=== Exercise description ===
All of the data must be returned word for word.

=== Saved data entries ===
Segment Open

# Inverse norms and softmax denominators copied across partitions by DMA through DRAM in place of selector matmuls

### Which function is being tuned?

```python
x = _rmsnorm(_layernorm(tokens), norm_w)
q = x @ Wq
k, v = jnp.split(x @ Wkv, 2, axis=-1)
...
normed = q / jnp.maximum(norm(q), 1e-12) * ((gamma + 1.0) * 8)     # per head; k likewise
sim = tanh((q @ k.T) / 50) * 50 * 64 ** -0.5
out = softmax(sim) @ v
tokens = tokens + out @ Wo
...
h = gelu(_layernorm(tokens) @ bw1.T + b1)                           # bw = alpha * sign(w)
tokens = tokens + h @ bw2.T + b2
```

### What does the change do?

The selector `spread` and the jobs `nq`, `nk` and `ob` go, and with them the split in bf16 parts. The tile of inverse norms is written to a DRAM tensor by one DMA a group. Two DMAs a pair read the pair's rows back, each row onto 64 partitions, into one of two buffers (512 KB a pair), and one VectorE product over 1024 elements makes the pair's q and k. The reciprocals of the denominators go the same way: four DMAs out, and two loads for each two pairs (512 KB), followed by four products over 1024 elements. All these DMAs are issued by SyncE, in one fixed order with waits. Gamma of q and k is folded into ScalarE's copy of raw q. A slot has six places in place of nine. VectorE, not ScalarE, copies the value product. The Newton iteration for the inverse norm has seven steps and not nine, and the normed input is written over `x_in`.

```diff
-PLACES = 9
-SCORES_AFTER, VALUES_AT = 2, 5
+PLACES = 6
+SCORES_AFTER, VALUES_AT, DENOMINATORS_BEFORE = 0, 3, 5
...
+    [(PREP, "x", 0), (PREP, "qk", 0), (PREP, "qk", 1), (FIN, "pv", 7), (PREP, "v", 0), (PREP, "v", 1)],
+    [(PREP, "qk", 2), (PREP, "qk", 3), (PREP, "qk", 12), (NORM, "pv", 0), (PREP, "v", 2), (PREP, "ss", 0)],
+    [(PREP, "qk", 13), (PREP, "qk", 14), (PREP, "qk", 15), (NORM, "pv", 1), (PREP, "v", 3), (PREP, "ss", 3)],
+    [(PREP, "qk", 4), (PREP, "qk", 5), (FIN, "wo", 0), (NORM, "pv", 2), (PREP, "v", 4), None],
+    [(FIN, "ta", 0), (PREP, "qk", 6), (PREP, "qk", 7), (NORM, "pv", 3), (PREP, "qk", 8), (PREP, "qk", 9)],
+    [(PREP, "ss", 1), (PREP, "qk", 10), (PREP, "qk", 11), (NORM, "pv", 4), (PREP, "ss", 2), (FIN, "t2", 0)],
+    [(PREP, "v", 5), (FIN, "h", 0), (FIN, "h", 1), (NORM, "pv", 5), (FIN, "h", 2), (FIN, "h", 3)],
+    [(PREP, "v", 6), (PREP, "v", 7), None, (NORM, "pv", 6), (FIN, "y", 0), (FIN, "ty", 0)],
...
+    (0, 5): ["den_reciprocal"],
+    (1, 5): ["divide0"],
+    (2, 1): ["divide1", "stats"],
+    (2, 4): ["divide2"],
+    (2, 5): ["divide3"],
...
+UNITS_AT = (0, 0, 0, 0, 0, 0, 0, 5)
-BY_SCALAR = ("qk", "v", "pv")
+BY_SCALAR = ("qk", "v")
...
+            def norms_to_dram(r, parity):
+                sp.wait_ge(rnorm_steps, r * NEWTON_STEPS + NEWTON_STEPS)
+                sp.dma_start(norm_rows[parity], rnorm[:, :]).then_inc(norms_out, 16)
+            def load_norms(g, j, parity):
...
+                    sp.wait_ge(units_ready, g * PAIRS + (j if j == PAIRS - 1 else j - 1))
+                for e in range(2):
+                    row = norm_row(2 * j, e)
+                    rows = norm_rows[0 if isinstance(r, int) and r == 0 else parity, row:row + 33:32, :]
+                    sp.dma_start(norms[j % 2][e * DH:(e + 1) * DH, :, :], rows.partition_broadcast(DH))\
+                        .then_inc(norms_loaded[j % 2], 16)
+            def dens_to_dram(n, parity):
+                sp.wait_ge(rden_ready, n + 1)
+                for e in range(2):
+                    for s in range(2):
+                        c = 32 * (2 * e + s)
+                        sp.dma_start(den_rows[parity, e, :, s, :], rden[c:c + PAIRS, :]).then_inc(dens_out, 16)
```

Segment Closed

=== Answer section ===
# Inverse norms and softmax denominators copied across partitions by DMA through DRAM in place of selector matmuls

### Which function is being tuned?

```python
x = _rmsnorm(_layernorm(tokens), norm_w)
q = x @ Wq
k, v = jnp.split(x @ Wkv, 2, axis=-1)
...
normed = q / jnp.maximum(norm(q), 1e-12) * ((gamma + 1.0) * 8)     # per head; k likewise
sim = tanh((q @ k.T) / 50) * 50 * 64 ** -0.5
out = softmax(sim) @ v
tokens = tokens + out @ Wo
...
h = gelu(_layernorm(tokens) @ bw1.T + b1)                           # bw = alpha * sign(w)
tokens = tokens + h @ bw2.T + b2
```

### What does the change do?

The selector `spread` and the jobs `nq`, `nk` and `ob` go, and with them the split in bf16 parts. The tile of inverse norms is written to a DRAM tensor by one DMA a group. Two DMAs a pair read the pair's rows back, each row onto 64 partitions, into one of two buffers (512 KB a pair), and one VectorE product over 1024 elements makes the pair's q and k. The reciprocals of the denominators go the same way: four DMAs out, and two loads for each two pairs (512 KB), followed by four products over 1024 elements. All these DMAs are issued by SyncE, in one fixed order with waits. Gamma of q and k is folded into ScalarE's copy of raw q. A slot has six places in place of nine. VectorE, not ScalarE, copies the value product. The Newton iteration for the inverse norm has seven steps and not nine, and the normed input is written over `x_in`.

```diff
-PLACES = 9
-SCORES_AFTER, VALUES_AT = 2, 5
+PLACES = 6
+SCORES_AFTER, VALUES_AT, DENOMINATORS_BEFORE = 0, 3, 5
...
+    [(PREP, "x", 0), (PREP, "qk", 0), (PREP, "qk", 1), (FIN, "pv", 7), (PREP, "v", 0), (PREP, "v", 1)],
+    [(PREP, "qk", 2), (PREP, "qk", 3), (PREP, "qk", 12), (NORM, "pv", 0), (PREP, "v", 2), (PREP, "ss", 0)],
+    [(PREP, "qk", 13), (PREP, "qk", 14), (PREP, "qk", 15), (NORM, "pv", 1), (PREP, "v", 3), (PREP, "ss", 3)],
+    [(PREP, "qk", 4), (PREP, "qk", 5), (FIN, "wo", 0), (NORM, "pv", 2), (PREP, "v", 4), None],
+    [(FIN, "ta", 0), (PREP, "qk", 6), (PREP, "qk", 7), (NORM, "pv", 3), (PREP, "qk", 8), (PREP, "qk", 9)],
+    [(PREP, "ss", 1), (PREP, "qk", 10), (PREP, "qk", 11), (NORM, "pv", 4), (PREP, "ss", 2), (FIN, "t2", 0)],
+    [(PREP, "v", 5), (FIN, "h", 0), (FIN, "h", 1), (NORM, "pv", 5), (FIN, "h", 2), (FIN, "h", 3)],
+    [(PREP, "v", 6), (PREP, "v", 7), None, (NORM, "pv", 6), (FIN, "y", 0), (FIN, "ty", 0)],
...
+    (0, 5): ["den_reciprocal"],
+    (1, 5): ["divide0"],
+    (2, 1): ["divide1", "stats"],
+    (2, 4): ["divide2"],
+    (2, 5): ["divide3"],
...
+UNITS_AT = (0, 0, 0, 0, 0, 0, 0, 5)
-BY_SCALAR = ("qk", "v", "pv")
+BY_SCALAR = ("qk", "v")
...
+            def norms_to_dram(r, parity):
+                sp.wait_ge(rnorm_steps, r * NEWTON_STEPS + NEWTON_STEPS)
+                sp.dma_start(norm_rows[parity], rnorm[:, :]).then_inc(norms_out, 16)
+            def load_norms(g, j, parity):
...
+                    sp.wait_ge(units_ready, g * PAIRS + (j if j == PAIRS - 1 else j - 1))
+                for e in range(2):
+                    row = norm_row(2 * j, e)
+                    rows = norm_rows[0 if isinstance(r, int) and r == 0 else parity, row:row + 33:32, :]
+                    sp.dma_start(norms[j % 2][e * DH:(e + 1) * DH, :, :], rows.partition_broadcast(DH))\
+                        .then_inc(norms_loaded[j % 2], 16)
+            def dens_to_dram(n, parity):
+                sp.wait_ge(rden_ready, n + 1)
+                for e in range(2):
+                    for s in range(2):
+                        c = 32 * (2 * e + s)
+                        sp.dma_start(den_rows[parity, e, :, s, :], rden[c:c + PAIRS, :]).then_inc(dens_out, 16)
```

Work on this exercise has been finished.